Lewis also said he supports putting to the voters the question of a bed tax on tourist stays at hotels and lodging.
“I don’t think the bed tax will go away until the people of the borough are allowed to vote on it,” he said. “You have one industry and the assembly who are blocking that.”
In 2016 when he ran for mayor, Lewis had been on a visit to Teshio, Japan, Homer’s sister city. Lewis said he favors giving more support to the sister-city program.
“I saw how much they honor the sister-city relationship,” Lewis said of his visit to Teshio. “We should try and match them.”
A strong booster of hockey in general and the Homer Hockey Association, Lewis said he would like to see more promotion of year-round and winter tourism. He’d like to see Homer promote more the Lookout Mountain ski trails, SPARC and other programs.
His work with the Independent Living Center has made Lewis more aware of accessibility issues. That’s something Homer should try to improve, he said — making the city more universally accessible.
“You look at the age of the tourists, us old farts,” he said. “It’s sometimes hard to get around.”
Lewis also said he would be supportive of city employees. He noted that they’ve taken a double hit with paying higher health insurance premiums and not getting pay raises, in effect lowering their spendable income.
At a city candidate debate held last week, Caster mentioned the unfairness of the senior property tax exemption. Lewis said there’s not much the city can do to address that. The state mandates a $150,000 exemption, and all the city can do is address a $20,000 exemption it has added to that. If the city portion was eliminated, all it would do was raise $90,000 more for the city.
“The fairness of it for young people, there is the fairness issue,” Lewis said.
He also agreed that Homer has a shortage of affordable housing for young workers and lower- to middle-income families.
“It’s a problem,” Lewis said “But everybody that is going to do housing or is going to rent is going to get the maximum back for their place.”
When asked if he thought Homer had healed from the recall, Lewis said, “I think some people have. I know people who haven’t.
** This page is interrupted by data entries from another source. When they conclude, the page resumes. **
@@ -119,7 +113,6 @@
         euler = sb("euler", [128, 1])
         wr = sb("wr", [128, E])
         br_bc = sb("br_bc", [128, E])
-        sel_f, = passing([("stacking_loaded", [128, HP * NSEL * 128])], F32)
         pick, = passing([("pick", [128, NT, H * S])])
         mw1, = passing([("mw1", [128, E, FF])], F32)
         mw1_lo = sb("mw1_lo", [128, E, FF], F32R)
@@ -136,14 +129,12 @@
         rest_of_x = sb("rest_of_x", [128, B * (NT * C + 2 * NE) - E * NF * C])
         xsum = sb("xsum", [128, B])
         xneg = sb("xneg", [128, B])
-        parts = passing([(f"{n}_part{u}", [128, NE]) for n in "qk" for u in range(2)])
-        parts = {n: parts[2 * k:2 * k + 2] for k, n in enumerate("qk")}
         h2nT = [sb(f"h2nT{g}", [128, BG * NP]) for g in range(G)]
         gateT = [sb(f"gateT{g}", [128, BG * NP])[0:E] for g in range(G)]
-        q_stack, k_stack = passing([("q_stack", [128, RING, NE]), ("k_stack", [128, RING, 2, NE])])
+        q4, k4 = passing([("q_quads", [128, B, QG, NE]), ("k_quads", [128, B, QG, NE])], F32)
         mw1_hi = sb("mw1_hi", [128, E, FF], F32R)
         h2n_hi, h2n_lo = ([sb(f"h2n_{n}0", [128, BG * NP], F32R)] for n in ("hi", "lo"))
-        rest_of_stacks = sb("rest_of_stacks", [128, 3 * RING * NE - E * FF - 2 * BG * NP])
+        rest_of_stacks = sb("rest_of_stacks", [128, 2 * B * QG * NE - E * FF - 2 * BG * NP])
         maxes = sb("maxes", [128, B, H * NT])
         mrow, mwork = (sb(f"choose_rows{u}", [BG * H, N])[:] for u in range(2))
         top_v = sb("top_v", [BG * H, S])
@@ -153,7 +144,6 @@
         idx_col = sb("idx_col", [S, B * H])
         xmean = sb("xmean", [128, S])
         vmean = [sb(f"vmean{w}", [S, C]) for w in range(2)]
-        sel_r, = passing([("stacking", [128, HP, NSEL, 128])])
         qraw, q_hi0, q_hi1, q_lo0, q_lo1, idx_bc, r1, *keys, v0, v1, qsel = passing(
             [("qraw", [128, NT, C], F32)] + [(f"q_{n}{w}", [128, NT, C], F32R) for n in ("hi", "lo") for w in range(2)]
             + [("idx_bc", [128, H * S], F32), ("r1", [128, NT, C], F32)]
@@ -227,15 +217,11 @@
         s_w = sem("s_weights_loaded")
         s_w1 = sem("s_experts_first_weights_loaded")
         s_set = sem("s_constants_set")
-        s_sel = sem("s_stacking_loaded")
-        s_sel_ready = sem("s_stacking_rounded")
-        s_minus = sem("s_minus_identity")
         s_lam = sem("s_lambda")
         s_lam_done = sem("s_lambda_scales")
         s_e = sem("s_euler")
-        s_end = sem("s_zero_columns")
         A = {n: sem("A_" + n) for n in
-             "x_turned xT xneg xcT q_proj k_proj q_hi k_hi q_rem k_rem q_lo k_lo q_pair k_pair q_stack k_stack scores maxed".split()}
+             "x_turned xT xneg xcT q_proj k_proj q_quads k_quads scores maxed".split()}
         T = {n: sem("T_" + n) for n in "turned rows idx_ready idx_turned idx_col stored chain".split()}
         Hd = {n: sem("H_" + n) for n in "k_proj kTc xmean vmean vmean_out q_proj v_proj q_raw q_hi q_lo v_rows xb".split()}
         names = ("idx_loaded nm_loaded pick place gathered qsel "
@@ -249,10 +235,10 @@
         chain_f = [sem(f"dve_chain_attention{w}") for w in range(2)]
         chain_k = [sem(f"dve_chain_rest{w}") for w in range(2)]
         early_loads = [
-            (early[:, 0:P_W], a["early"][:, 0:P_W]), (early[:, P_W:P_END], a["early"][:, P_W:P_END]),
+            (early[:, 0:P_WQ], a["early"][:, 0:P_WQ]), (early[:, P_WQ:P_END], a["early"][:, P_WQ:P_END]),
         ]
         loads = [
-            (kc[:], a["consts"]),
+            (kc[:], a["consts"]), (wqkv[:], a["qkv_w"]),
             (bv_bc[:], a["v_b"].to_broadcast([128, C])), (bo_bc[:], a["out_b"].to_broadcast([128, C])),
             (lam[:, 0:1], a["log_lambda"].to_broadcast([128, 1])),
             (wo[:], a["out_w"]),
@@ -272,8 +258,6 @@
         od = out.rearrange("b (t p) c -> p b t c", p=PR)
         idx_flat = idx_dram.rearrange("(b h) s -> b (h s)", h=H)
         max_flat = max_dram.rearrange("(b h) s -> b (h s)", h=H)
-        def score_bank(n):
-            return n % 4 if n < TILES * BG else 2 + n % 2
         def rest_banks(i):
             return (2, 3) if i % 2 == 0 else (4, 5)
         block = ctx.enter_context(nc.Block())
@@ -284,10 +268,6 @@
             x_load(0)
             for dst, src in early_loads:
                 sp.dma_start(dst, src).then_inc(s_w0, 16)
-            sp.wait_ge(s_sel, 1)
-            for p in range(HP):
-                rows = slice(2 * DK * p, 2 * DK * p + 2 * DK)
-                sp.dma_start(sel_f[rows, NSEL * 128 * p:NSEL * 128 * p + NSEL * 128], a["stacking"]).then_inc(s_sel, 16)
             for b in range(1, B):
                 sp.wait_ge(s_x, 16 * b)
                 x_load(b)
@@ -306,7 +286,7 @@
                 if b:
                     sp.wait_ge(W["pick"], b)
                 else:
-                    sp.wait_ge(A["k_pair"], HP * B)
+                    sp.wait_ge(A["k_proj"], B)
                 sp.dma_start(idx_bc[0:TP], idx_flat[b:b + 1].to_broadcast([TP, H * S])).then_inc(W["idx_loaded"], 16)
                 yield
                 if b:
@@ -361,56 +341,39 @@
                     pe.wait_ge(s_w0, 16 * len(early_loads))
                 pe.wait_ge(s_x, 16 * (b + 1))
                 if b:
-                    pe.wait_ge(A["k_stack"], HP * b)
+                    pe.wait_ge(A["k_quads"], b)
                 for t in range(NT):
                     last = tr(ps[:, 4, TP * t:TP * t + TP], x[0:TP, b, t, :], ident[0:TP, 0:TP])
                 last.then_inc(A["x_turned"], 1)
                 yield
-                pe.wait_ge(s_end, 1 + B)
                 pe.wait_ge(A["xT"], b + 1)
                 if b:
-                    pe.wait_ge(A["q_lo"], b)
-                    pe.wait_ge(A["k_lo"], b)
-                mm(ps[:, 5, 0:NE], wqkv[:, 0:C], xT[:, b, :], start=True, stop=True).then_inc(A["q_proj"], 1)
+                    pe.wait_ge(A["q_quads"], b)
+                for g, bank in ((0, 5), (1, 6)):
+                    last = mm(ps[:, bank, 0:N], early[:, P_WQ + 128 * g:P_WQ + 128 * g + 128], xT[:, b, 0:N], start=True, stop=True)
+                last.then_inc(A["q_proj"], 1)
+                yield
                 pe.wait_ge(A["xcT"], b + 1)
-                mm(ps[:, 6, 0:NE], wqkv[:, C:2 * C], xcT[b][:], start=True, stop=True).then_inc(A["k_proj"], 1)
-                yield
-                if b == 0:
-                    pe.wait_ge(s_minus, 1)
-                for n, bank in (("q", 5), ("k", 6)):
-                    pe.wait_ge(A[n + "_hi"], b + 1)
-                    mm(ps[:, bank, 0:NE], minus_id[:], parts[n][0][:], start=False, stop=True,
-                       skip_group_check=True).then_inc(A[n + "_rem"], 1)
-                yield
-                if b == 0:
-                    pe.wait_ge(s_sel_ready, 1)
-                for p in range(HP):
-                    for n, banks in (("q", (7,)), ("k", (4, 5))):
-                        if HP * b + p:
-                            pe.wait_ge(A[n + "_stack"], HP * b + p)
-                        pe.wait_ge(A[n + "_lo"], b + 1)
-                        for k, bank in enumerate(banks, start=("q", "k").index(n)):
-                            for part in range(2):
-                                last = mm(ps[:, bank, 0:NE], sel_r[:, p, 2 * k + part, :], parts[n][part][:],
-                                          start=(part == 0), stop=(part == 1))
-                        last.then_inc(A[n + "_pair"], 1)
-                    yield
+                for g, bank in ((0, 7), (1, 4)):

I still won’t sing Kumbaya at the camp fire” — meaning, he’s not yet ready to forgive recall organizers.
In response to him, Aderhold and Reynolds sponsoring what some called an inclusivity resolution, Lewis said he wished opponents had taken him up on his promise to introduce resolutions brought to him by citizens.
“I should have been called out on a resolution or something in favor of ICE (Immigration and Customs Enforcement) or Trump,” he said. “… Nobody did it. They jumped to the recall that ended with Printworks making a bunch of money with signs printed up.”